- [EXERCISE]
In the records below, tally each line that contains the word "POOLq" and give the total only.

-- Opening Marker --

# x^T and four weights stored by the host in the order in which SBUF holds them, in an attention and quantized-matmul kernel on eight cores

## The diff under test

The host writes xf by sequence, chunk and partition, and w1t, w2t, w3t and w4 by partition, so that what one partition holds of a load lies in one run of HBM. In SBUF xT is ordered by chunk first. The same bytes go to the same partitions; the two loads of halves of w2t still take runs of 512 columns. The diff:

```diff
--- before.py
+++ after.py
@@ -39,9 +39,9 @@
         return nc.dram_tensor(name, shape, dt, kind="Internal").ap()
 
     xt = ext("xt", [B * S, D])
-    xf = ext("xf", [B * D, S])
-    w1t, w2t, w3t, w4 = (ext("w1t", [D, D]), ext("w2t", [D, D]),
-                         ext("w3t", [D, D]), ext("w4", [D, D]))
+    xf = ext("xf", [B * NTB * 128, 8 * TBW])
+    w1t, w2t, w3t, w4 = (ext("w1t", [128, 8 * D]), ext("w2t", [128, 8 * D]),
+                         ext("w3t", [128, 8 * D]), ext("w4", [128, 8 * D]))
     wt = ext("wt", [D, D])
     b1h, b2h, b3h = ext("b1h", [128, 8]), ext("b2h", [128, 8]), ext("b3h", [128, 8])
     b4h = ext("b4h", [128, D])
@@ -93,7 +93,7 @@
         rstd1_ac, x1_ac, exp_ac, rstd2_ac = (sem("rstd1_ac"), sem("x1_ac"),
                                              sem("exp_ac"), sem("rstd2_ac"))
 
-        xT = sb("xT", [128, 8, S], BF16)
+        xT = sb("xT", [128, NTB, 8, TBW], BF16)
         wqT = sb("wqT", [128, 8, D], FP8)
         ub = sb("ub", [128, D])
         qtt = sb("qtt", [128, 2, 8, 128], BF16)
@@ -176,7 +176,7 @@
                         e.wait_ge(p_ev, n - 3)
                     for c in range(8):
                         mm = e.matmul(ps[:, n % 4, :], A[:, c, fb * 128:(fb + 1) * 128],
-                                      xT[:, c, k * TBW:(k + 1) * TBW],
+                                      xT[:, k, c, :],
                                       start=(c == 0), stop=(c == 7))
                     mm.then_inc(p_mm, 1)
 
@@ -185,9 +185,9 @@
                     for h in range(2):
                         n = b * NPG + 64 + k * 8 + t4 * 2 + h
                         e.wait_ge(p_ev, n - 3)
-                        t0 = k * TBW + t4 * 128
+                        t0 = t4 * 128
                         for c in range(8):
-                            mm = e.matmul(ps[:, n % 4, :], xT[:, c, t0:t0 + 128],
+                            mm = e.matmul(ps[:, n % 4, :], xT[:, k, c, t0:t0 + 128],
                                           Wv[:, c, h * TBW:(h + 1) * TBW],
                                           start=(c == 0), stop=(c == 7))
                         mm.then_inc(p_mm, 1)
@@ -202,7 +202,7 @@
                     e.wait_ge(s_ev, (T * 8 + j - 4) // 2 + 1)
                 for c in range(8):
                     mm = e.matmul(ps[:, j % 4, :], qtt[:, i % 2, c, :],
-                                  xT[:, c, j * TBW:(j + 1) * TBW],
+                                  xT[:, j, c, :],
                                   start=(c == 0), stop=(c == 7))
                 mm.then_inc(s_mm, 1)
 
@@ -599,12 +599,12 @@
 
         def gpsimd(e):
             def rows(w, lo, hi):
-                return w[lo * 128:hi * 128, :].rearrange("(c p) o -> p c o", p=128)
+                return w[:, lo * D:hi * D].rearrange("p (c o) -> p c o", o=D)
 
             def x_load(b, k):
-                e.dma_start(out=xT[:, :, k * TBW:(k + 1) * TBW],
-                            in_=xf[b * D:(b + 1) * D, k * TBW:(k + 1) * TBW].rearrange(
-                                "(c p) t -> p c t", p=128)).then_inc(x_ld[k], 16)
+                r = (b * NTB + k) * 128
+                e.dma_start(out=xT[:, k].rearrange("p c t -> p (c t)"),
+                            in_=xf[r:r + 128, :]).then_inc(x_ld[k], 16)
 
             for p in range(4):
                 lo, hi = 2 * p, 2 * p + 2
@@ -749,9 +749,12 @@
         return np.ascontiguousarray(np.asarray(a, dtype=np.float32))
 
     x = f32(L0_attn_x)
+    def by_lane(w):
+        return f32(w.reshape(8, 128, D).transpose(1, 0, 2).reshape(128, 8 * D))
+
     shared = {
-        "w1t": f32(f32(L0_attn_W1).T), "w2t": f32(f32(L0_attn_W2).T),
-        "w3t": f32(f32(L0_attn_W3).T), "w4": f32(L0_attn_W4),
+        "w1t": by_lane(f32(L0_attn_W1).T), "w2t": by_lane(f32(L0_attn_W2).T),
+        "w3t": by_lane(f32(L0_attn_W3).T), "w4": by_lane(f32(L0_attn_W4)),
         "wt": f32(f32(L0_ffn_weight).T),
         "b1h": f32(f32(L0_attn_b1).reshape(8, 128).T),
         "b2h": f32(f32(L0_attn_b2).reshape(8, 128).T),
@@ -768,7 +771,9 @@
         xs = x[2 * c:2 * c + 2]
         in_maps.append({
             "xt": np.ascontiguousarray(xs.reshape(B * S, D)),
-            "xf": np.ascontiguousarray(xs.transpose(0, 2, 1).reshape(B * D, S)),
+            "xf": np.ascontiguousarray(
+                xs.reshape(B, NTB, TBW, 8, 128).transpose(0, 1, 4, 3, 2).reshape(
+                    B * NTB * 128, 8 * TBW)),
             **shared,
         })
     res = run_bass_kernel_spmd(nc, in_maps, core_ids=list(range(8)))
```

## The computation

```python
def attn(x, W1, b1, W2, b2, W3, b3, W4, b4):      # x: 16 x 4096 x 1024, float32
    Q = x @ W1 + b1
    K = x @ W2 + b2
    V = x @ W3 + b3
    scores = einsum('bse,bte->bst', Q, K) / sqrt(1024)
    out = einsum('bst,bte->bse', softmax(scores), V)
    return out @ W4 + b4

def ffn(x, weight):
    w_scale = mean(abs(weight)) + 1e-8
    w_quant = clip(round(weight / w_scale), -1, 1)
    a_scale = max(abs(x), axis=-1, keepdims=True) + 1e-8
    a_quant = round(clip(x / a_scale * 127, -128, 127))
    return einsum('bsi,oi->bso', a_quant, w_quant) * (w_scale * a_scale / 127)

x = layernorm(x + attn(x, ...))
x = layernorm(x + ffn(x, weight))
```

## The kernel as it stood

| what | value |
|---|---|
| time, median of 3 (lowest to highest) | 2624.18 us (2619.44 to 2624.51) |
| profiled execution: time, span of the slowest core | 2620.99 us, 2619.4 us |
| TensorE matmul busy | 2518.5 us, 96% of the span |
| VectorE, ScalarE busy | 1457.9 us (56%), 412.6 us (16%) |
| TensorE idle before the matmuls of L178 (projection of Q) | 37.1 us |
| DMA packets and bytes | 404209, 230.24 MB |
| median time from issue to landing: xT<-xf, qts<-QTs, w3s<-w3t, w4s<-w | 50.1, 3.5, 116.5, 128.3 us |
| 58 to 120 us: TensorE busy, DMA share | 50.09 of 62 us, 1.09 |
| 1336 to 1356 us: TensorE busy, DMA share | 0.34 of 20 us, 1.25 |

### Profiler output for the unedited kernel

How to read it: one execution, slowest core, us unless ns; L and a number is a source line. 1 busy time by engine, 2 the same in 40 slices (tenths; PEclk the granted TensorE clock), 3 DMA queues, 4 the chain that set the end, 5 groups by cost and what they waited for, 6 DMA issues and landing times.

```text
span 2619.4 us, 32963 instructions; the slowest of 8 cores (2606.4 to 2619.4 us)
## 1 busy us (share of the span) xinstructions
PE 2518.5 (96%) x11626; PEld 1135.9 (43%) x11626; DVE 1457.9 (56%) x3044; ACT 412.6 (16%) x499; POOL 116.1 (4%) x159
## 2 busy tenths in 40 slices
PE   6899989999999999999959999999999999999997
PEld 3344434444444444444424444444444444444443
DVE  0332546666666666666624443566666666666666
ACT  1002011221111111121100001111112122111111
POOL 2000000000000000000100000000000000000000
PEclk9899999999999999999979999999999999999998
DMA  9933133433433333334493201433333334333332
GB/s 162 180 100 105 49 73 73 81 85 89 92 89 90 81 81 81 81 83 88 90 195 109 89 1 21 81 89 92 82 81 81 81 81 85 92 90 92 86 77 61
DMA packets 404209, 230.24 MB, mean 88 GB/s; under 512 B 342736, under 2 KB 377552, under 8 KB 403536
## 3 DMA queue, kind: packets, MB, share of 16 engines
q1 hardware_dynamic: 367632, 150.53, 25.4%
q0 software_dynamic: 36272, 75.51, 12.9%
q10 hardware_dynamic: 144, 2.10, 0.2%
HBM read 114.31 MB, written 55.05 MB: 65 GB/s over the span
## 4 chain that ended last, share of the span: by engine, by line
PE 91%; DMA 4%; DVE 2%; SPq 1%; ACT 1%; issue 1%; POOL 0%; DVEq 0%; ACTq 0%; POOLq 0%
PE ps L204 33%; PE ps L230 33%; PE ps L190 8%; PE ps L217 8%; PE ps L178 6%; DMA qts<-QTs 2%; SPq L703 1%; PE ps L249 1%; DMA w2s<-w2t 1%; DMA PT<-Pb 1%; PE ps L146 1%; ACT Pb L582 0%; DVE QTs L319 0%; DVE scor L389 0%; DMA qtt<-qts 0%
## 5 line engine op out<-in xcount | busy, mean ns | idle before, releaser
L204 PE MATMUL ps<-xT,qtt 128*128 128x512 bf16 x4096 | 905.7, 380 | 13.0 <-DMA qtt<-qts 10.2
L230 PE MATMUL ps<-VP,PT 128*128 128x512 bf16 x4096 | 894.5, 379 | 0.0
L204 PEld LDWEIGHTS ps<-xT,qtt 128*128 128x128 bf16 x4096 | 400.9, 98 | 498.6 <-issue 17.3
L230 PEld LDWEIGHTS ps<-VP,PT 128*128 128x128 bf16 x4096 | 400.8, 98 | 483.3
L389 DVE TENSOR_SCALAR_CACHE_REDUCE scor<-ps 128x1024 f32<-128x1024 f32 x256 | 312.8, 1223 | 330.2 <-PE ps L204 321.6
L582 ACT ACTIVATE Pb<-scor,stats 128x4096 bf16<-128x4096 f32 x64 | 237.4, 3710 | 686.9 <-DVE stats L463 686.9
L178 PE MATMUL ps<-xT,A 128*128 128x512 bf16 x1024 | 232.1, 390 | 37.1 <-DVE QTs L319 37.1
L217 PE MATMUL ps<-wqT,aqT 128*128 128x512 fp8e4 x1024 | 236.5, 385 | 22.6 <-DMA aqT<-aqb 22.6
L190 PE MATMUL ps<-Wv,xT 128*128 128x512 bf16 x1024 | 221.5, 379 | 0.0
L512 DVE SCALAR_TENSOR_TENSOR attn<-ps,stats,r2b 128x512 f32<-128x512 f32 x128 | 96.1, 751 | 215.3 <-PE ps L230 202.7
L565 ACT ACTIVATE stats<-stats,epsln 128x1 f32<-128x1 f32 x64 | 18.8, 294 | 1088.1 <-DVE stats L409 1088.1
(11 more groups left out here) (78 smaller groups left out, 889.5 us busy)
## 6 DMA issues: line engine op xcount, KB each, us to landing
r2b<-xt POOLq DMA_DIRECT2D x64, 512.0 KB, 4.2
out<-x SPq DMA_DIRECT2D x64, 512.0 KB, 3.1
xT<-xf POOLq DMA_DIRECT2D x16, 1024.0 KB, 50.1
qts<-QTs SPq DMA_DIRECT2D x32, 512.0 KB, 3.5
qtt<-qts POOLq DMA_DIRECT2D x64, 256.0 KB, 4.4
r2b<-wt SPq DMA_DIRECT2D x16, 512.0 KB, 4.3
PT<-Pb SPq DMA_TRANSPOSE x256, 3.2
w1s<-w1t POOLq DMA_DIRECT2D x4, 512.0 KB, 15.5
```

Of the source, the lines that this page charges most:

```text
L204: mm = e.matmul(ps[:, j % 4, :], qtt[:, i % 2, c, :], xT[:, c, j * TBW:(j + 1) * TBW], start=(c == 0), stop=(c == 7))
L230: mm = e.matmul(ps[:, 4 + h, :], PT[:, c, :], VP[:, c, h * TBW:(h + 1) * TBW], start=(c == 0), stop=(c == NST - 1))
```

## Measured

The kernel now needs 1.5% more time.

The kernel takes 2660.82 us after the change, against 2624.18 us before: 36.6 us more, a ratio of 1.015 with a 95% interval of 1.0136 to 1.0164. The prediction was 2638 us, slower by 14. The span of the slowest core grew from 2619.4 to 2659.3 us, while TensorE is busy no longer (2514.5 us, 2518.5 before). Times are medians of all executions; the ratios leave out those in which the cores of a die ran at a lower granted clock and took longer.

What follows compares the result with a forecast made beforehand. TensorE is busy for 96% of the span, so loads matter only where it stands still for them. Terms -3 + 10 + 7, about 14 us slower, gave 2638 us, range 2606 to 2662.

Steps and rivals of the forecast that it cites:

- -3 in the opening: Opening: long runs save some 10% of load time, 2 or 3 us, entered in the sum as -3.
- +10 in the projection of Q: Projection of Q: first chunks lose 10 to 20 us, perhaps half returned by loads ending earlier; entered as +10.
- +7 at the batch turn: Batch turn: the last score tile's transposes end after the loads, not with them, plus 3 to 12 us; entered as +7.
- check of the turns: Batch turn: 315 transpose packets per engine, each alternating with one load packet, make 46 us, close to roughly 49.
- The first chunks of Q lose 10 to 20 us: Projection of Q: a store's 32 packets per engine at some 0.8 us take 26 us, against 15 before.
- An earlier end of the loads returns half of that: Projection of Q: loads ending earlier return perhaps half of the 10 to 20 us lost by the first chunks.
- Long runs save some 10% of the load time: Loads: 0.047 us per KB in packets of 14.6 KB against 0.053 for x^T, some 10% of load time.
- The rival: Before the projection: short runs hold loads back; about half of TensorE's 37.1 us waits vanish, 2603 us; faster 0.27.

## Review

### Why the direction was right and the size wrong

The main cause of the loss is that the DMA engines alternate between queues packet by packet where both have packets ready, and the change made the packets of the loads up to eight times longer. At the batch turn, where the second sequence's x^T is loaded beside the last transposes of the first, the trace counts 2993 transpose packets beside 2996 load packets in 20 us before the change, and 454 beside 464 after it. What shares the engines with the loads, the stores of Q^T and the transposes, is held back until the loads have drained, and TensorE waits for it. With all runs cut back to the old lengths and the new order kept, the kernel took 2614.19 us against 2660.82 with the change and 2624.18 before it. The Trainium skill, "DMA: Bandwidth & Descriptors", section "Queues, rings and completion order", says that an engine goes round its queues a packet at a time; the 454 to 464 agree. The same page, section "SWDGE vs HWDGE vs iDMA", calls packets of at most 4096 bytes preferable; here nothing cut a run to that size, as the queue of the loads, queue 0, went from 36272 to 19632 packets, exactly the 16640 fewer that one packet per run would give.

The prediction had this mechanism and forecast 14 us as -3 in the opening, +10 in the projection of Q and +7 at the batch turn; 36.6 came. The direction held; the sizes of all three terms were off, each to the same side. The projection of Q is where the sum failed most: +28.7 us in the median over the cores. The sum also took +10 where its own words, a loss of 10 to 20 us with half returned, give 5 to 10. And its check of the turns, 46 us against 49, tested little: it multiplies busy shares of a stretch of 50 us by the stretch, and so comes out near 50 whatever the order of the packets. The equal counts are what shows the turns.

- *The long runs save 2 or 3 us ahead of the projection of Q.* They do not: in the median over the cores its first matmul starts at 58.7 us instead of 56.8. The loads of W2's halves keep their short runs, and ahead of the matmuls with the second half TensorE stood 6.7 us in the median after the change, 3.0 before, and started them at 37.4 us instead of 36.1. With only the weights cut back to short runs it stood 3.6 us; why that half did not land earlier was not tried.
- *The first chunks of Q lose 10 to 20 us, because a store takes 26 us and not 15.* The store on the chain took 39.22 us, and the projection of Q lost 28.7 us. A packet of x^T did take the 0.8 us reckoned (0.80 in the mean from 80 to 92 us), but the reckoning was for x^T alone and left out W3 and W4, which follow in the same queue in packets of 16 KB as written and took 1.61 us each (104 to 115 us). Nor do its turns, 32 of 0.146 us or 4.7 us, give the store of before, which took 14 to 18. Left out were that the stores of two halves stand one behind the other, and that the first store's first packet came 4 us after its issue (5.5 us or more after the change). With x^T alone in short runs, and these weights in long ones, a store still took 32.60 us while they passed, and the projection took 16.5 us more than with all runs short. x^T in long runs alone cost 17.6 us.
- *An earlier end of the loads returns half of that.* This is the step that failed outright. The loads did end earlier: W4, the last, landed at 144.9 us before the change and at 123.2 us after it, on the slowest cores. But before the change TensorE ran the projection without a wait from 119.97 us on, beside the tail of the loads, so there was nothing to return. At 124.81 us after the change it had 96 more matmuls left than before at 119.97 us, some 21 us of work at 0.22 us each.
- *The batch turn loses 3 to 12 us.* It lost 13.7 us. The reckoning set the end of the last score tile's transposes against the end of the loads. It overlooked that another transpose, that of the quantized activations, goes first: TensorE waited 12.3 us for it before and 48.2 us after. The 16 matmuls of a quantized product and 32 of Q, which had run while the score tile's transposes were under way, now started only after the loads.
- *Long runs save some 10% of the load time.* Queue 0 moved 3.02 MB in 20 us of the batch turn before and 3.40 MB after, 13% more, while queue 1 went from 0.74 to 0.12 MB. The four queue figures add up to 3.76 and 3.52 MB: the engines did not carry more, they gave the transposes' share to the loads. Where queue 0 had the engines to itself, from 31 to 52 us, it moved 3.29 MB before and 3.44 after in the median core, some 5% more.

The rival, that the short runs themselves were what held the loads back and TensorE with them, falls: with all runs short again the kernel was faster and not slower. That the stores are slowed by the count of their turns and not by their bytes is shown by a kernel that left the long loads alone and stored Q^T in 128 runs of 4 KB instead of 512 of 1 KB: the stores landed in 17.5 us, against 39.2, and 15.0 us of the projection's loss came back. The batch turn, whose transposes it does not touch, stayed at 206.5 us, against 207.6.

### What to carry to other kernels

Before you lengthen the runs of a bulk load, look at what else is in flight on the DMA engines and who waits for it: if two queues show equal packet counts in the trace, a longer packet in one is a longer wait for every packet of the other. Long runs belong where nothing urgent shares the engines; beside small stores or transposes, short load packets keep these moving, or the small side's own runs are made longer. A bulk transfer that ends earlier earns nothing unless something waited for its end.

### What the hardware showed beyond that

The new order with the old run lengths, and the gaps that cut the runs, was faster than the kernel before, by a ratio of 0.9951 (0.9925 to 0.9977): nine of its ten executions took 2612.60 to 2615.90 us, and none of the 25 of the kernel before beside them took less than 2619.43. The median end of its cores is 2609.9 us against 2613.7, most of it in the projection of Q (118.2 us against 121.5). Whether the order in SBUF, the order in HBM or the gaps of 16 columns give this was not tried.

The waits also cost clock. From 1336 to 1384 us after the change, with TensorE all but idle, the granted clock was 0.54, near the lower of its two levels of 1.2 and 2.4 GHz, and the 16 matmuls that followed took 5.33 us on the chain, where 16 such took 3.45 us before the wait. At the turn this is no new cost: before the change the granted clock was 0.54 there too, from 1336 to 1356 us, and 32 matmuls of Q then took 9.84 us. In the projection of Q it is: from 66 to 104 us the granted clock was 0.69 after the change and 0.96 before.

-- Closing Marker --

- [TASK SOLUTION]
5